Doch auch auf der institutionellen Seite der Kitas bringt der Fachkräftemangel Probleme und Überforderungen mit sich: Die Einrichtungen haben nicht ausreichend Zeit, die Mitarbeitenden auf die Veränderungen, wie zusätzliche Bürokratie, Arbeiten in interdisziplinären Teams sowie auf medizinische und heilpädagogische Sachkenntnisse vorzubereiten und entsprechend zu schulen. Viele Kita-Leitungen befürchten dadurch einen Qualitätsverlust. So auch die Leitung der inklusiven Kinderkrippe Gertrud Dewald aus Trier: „Anstelle von einer generellen Pauschalisierung für alle Inklusionsplätze sollen in Zukunft entsprechend dem individuellen Bedarf eines jeden Kindes Stundenkontingente flexibel aufgesattelt werden. Die Qualität eines inklusiven Konzepts hängt von der Qualität des gesamten Teams ab. Ein deutlich kleineres Stammteam, welches je nach Bedarf vorübergehend um verschiedene, oft gering qualifizierte Integrationshilfen aufgestockt wird, wird zwangsweise zur Senkung der Qualität unserer Arbeit führen. Der Personalkörper müsste ständig angepasst werden. Dies lassen weder Fachkräftemangel noch das Arbeitsrecht zu. Mitarbeitende bewerben sich nicht auf befristete Verträge, wenn zudem das Vertragsvolumen ständig variiert.“
nestwärme e.V. Deutschland setzt mit ihrem inklusiven Kita-Konzept genau an diesen Stellschrauben an. „Wir verfolgen das Ziel, jedem Kind die bestmögliche Betreuung zu geben, damit die Kinder nach ihrem individuellen Tempo Fähigkeiten und Fertigkeiten entwickeln können“, so Elisabeth Schuh. Ein besonderer Fokus liege dabei auf der ganzheitlichen Begleitung der Kinder durch ein Team von pädagogischen, heilpädagogischen, therapeutischen und pflegenden Fachkräften, bei denen besonders ein gutes soziales Miteinander, die „Herzensbildung“, im Vordergrund stehen.
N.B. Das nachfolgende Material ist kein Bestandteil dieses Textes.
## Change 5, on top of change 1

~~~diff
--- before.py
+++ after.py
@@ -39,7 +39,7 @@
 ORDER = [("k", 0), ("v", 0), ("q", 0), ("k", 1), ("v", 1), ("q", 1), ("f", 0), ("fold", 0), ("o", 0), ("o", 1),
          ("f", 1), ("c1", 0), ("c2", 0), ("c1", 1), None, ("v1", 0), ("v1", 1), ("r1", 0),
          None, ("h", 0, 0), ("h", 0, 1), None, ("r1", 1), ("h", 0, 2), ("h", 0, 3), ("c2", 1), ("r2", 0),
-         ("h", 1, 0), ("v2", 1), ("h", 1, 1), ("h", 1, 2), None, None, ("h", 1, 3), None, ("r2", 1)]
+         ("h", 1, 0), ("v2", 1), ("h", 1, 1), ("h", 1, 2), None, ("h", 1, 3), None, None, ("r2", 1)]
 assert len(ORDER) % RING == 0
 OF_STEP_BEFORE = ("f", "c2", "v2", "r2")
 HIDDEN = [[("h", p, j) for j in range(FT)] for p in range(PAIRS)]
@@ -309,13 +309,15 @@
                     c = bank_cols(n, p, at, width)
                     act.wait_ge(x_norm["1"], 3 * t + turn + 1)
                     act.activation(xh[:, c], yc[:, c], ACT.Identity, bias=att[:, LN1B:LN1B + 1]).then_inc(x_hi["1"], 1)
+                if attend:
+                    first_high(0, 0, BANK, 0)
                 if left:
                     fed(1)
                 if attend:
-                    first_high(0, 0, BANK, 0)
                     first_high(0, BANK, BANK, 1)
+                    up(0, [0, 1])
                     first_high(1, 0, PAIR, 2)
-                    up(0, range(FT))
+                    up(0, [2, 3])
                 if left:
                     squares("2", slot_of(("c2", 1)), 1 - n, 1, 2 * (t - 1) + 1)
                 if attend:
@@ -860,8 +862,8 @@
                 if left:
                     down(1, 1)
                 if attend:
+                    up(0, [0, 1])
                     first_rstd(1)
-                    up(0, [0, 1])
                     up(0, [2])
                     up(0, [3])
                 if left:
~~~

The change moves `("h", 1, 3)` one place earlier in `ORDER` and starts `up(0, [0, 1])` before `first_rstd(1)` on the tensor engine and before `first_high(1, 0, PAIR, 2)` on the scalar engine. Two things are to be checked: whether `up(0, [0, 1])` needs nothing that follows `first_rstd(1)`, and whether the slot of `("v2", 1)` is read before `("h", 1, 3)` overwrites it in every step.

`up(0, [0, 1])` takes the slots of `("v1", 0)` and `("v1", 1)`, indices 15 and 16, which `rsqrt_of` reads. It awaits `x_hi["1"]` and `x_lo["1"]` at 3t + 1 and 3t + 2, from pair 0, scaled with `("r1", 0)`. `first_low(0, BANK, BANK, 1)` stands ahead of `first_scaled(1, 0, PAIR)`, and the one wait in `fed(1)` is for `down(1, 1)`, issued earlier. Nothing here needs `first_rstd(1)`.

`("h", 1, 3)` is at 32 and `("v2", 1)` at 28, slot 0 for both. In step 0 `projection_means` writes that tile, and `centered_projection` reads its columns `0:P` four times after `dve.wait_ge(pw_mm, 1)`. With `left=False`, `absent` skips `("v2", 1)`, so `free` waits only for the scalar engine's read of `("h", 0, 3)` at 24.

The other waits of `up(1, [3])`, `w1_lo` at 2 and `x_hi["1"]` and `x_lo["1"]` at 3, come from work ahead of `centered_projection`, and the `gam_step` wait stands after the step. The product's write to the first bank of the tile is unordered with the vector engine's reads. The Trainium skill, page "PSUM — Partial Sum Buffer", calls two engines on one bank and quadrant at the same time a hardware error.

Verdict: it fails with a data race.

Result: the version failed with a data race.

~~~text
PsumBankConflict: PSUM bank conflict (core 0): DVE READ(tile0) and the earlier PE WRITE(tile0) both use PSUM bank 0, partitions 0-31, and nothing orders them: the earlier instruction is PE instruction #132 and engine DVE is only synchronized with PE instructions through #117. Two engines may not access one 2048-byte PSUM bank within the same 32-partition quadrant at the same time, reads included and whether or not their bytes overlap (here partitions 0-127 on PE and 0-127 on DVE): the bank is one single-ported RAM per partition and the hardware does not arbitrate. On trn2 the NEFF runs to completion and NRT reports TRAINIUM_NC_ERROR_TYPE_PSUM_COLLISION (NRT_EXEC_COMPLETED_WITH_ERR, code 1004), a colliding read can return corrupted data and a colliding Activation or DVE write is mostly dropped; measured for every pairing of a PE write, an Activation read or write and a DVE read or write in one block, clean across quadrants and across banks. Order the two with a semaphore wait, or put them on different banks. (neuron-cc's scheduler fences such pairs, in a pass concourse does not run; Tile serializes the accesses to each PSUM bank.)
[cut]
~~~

Dafür setze das Konzept übergreifend qualifizierte Mitarbeiter:innen (Erzieher:innen, Pflegekräfte, Therapeut:innen, Sozial- und Heilpädagog:innen etc.) für alle Kinder ein und verzichtet bis auf wenige Ausnahmen auf Einzelassistenz für Kinder mit Behinderungen. Damit schafft die inklusive nestwärme e. V. Kinderkrippe bestmögliche Perspektiven für die Entwicklung, Bildung und Gleichberechtigung sowie für ein selbstbestimmtes Leben und die Chancengleichheit aller Kinder, egal ob mit oder ohne Behinderung. Das Konzept sei laut Elisabeth Schuh ein gutes Beispiel für eine funktionierende Inklusion ohne individuellen Mehraufwand und könne sowohl den Kindern als auch den Einrichtungen zugutekommen. „Wir appellieren daher an die Politik, eine Pauschalfinanzierung für Inklusionsplätze auch weiterhin zu ermöglichen, damit jedes Kind die Betreuung erfahren kann, die ihm zusteht“, fasst Elisabeth Schuh zusammen.